- NES box art
- Developers: Imagineering (NES, GB) Sega Interactive Development (Genesis) Manley & Associates (MS-DOS)
- Publishers: THQ Sega of America Capstone Software
- Producer: Alex DeMeo (SNES)
- Designers: Alex DeMeo W. Marshall Rogers
- Programmers: NES Christopher Will Joseph A. Moses SNES Henry C. Will IV Jason Benham Game Boy Roger W. Amidon
- Artists: Ray Bradley (NES/SNES) Jesse Kapili (SNES) Ross Harris (SNES) Amy Bond (GB)
- Composers: Mark Van Hecke (GB/NES/SNES) Paul Gadbois, David Delia (Genesis)
- Platforms: Super NES, NES, Genesis, Game Boy, MS-DOS
- Release: October 1992 NESNA: October 1992; EU: 1992; Super NESNA: October 1992; PAL: January 1, 1993^{[citation needed]}; Game BoyNA: October 1992; GenesisNA: December 1993; MS-DOSNA: 1993; ;
- Genre: Action
- Mode: Single-player

= Home Alone 2: Lost in New York (video game) =

1992 video game

Home Alone 2: Lost in New York is an action video game based loosely on the 1992 film of the same name. It was published in 1992 for the Nintendo Entertainment System and Game Boy, then in 1993 for the Genesis, Super NES and MS-DOS. The game is dedicated to Tom D. Heidt, a programmer who died shortly before it was released.

==Gameplay==
The player controls Kevin McCallister as he makes his way alone through New York City. Locations include the Plaza Hotel, Central Park, Uncle Rob McCallister's townhouse, and the streets of New York. Kevin fights enemies using a Slide, Flying Fist and Super Flying Fist moves; for weapons, he uses a Dart gun. Using a Necklace will cause walking enemies to slip off the screen (referencing a scene where Kevin uses the pearls from a necklace to trip up his pursuers). Powerups include Pizza Slices, Whole Pies, Cookies, Bells, Candy Canes and After Shave.

==Release==
The game was unveiled in October 1992.

The game was released in late 1992 for the NES and Game Boy. Versions for the Super NES, Genesis, and MS-DOS followed in 1993.

==Reception==

Home Alone 2: Lost in New York was awarded Worst Sequel of 1992 by Electronic Gaming Monthly. They also awarded it Worst Movie-to-Game of 1996.

Review score
| Publication | Score |
|---|---|
| AllGame | 2.5/5(GEN) 3/5(PC) 2.5/5(SNES) 2.5/5(GB) 1/5(NES) |

==Legacy==
In June 2016, video game developer Frank Cifaldi found the NES version's source code on an old hard drive and released it to the public. He has stated the game's code was based on The Simpsons-licensed titles on the NES, also by Imagineering.

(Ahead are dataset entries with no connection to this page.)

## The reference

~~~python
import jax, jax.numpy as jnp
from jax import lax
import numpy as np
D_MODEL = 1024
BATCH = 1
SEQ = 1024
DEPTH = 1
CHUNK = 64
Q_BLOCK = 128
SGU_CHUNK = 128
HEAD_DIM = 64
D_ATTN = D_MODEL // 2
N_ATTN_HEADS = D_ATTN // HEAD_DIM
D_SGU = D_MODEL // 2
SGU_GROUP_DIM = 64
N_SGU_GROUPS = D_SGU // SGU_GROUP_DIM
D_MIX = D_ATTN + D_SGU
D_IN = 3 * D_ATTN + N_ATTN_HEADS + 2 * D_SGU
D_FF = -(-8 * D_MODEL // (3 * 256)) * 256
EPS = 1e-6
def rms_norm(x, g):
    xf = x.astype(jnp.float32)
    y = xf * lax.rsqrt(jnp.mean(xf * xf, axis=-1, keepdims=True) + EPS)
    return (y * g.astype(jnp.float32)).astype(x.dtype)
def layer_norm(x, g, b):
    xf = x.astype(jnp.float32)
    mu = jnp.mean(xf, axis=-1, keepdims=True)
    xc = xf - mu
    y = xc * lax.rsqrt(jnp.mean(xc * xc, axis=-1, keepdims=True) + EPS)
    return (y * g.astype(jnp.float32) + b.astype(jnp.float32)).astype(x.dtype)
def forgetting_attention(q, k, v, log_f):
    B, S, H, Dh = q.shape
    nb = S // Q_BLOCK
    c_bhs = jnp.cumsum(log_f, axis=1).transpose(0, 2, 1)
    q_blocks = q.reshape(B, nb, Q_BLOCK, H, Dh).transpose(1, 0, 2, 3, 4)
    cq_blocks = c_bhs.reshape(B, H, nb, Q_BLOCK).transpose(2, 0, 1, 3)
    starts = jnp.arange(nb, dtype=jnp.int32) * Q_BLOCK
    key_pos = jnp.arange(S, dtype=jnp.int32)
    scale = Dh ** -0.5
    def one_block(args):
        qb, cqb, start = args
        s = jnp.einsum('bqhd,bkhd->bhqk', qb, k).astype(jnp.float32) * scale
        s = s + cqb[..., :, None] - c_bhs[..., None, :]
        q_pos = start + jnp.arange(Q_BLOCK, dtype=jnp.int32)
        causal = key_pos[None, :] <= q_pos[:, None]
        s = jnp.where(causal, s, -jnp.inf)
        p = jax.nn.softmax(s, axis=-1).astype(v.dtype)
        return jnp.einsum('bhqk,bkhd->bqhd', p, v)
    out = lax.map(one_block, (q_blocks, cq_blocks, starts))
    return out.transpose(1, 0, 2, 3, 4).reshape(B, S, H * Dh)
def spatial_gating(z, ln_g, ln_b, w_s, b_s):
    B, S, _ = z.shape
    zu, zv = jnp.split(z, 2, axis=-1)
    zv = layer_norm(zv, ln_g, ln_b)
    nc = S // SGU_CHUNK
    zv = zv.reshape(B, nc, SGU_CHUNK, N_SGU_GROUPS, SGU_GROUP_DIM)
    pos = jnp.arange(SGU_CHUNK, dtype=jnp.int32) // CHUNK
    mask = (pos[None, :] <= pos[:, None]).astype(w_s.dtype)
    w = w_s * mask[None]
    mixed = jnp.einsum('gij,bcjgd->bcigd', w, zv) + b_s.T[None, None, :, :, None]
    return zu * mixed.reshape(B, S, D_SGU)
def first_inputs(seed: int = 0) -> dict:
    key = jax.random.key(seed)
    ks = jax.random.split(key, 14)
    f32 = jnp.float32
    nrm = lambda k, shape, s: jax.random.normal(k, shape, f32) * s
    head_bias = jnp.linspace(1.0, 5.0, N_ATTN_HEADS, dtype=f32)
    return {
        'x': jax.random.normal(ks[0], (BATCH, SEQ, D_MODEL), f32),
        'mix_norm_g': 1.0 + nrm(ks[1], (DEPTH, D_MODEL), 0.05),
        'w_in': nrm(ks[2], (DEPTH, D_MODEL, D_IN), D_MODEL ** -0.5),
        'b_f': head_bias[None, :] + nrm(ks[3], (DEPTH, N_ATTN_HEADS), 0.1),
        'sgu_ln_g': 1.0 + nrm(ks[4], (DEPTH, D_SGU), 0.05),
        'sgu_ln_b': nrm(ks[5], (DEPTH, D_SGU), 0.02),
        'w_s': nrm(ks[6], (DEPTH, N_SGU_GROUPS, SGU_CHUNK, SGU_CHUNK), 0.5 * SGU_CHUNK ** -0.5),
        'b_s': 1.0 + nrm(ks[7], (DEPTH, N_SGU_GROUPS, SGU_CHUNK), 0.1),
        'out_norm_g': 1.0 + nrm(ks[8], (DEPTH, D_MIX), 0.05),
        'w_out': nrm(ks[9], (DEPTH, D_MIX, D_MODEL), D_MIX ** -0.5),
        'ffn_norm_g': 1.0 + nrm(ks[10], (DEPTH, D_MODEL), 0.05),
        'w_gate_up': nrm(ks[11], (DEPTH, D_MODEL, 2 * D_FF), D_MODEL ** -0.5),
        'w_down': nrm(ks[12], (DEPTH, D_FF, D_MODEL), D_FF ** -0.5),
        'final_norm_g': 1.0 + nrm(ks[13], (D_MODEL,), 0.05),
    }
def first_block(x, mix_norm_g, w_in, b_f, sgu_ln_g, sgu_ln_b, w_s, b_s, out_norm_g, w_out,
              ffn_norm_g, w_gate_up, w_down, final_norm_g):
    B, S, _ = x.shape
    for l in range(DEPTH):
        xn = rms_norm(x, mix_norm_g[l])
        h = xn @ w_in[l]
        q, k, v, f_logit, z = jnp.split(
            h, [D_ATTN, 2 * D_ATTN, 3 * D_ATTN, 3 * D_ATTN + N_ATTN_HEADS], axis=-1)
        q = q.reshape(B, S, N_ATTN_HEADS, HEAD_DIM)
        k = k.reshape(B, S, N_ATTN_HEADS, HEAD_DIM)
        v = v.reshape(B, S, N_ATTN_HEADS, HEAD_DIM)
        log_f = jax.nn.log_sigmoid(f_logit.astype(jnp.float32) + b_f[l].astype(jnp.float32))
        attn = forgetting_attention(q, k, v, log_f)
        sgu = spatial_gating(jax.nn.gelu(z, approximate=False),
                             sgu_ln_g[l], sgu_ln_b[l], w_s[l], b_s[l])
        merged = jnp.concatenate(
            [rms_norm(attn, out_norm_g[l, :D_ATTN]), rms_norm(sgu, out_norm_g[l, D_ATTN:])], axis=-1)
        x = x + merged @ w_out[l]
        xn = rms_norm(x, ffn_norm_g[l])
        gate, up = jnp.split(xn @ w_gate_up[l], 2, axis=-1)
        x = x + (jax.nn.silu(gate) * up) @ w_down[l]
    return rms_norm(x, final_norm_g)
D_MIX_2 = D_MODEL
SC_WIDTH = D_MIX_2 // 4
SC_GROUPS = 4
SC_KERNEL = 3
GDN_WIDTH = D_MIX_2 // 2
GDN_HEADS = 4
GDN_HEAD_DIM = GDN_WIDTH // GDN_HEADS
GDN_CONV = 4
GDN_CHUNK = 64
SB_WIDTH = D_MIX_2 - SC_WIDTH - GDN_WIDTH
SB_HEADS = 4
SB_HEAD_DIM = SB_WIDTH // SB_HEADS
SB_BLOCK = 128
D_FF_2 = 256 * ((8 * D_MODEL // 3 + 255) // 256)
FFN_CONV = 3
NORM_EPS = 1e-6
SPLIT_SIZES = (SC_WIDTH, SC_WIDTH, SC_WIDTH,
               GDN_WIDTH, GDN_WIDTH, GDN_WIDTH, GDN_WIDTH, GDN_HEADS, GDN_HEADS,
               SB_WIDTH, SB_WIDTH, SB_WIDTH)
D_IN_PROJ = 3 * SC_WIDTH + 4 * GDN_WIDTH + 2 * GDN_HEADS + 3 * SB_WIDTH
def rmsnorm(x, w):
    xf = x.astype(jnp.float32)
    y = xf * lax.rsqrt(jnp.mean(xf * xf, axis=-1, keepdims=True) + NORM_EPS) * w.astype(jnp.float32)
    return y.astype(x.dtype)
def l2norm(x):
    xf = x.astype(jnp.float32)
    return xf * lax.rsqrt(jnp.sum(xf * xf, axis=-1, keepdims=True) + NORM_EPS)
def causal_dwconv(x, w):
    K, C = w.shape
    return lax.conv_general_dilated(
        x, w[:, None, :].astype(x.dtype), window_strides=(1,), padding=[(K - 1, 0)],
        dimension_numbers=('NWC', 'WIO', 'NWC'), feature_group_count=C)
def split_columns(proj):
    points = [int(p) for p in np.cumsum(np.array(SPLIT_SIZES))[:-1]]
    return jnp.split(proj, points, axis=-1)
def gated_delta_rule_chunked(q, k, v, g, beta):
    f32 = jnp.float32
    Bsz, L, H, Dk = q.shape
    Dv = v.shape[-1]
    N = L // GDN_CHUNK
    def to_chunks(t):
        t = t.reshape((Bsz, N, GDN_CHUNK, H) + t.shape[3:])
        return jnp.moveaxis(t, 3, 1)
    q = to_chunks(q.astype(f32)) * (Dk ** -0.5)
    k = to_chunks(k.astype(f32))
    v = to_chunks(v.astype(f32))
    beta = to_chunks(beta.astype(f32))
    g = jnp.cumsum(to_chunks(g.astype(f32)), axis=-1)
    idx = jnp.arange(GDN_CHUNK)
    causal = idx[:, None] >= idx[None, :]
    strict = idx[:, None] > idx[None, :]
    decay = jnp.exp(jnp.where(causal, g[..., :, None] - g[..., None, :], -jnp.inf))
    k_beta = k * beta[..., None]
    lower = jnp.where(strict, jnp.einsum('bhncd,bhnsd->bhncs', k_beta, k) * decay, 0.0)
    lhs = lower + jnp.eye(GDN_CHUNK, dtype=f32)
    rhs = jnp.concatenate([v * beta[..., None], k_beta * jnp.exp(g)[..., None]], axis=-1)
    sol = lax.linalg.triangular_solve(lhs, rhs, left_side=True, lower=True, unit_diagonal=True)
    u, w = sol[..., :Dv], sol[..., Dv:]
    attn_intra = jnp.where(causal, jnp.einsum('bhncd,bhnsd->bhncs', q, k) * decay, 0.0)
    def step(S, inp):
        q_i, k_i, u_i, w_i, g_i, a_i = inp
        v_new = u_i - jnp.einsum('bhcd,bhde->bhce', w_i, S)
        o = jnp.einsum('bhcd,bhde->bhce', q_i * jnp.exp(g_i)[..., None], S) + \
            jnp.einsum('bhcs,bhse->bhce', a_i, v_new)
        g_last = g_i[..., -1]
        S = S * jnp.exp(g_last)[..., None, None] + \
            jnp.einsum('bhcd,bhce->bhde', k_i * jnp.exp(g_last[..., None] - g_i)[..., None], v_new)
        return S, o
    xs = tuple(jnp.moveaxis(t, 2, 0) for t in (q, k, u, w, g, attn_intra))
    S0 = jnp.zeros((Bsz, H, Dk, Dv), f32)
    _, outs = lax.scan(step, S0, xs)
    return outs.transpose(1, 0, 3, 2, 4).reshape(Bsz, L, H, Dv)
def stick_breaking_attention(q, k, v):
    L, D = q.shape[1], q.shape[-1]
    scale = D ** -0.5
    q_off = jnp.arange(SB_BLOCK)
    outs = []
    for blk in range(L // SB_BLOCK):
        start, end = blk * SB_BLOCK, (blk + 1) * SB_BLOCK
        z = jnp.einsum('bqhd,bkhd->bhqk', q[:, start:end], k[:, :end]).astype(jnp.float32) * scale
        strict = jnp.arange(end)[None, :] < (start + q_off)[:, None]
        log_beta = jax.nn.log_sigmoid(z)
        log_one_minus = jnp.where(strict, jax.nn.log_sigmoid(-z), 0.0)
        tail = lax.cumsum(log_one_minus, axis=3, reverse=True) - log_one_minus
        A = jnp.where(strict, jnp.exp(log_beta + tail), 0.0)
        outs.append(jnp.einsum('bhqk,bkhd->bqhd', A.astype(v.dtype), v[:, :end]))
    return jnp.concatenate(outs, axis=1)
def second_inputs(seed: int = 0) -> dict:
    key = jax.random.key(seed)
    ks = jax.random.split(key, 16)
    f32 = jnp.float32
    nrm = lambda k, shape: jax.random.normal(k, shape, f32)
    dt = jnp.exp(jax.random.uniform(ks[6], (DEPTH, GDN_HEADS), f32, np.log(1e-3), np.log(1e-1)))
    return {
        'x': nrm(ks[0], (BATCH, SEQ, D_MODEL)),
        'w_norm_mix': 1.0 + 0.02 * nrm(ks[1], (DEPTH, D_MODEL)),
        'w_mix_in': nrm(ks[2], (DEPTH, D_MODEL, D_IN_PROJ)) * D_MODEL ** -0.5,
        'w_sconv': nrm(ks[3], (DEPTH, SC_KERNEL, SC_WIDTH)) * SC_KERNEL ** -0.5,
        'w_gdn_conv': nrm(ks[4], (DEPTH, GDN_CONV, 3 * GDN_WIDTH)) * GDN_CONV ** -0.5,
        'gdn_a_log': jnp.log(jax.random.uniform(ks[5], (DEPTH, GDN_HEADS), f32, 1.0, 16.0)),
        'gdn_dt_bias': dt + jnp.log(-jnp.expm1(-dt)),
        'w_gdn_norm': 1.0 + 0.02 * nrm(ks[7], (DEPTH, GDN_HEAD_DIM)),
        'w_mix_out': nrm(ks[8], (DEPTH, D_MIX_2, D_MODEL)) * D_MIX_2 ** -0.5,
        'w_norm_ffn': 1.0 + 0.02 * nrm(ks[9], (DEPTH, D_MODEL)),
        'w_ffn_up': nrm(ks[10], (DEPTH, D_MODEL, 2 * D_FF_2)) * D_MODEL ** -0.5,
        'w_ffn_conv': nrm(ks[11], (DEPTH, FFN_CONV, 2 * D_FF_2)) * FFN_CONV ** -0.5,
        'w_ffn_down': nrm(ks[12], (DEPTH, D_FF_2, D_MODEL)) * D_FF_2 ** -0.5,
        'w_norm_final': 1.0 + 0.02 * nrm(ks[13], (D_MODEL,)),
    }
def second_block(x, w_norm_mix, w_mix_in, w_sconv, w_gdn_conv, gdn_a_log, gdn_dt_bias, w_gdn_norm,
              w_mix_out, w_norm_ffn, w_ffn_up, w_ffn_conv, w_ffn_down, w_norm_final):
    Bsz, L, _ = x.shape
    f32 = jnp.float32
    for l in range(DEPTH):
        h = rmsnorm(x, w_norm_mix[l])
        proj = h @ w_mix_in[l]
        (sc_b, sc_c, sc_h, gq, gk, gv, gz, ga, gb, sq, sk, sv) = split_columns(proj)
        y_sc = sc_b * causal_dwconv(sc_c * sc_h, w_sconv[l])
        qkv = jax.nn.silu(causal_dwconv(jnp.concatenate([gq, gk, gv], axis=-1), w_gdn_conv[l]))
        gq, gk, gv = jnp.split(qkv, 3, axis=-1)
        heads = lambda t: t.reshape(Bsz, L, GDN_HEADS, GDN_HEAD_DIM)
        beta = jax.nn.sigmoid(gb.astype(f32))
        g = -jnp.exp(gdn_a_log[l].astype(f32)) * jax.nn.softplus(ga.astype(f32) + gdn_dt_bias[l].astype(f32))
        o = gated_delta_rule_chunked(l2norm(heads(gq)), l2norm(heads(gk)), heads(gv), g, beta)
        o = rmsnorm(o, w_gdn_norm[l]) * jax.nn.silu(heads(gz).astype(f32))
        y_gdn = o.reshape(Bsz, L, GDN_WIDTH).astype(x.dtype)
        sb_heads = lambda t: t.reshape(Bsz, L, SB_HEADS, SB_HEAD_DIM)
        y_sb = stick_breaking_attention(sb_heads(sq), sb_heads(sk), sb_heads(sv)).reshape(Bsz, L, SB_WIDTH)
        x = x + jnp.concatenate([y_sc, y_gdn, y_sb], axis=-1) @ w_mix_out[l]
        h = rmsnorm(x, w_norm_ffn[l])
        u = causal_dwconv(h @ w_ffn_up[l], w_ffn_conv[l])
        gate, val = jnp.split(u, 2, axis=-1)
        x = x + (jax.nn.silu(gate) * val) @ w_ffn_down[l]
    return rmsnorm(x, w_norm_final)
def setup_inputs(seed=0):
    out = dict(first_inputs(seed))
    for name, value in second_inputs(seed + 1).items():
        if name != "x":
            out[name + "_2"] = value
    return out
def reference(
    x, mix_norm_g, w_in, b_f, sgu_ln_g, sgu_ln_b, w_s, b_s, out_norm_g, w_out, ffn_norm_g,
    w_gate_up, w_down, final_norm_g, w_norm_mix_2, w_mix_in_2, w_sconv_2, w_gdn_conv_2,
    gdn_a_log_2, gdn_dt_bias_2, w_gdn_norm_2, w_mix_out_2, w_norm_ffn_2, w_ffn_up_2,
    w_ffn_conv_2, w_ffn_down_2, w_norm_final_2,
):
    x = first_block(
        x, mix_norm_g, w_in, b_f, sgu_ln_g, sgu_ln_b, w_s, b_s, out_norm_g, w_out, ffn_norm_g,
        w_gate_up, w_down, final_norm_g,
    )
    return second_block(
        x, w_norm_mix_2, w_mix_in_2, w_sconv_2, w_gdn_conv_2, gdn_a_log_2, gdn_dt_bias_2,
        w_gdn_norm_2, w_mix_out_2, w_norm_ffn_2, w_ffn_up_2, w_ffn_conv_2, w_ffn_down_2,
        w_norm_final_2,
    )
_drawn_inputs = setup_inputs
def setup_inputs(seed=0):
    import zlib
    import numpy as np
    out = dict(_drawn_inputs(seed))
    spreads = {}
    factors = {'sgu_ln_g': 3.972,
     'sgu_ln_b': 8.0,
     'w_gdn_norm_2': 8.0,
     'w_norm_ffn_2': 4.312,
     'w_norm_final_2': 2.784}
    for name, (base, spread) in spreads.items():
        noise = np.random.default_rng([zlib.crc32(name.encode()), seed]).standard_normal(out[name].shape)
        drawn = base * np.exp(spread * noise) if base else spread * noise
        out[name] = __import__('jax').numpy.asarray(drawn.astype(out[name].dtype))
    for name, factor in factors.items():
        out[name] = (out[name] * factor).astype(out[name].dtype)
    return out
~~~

A sequel for the Game Boy version, entitled Home Alone 2: Lost In New York: Kevin's Dream, was slated for release in 1994, as made by Unexpected Development, but it was cancelled before it came out. Unexpected Development would re-work the title to be based on the Fox Kids animated series Bobby's World, complete with Super Game Boy functionality, but a planned 1995 release by Hi Tech Entertainment also did not occur. The ROMs for both versions of the game were leaked online in September 2020.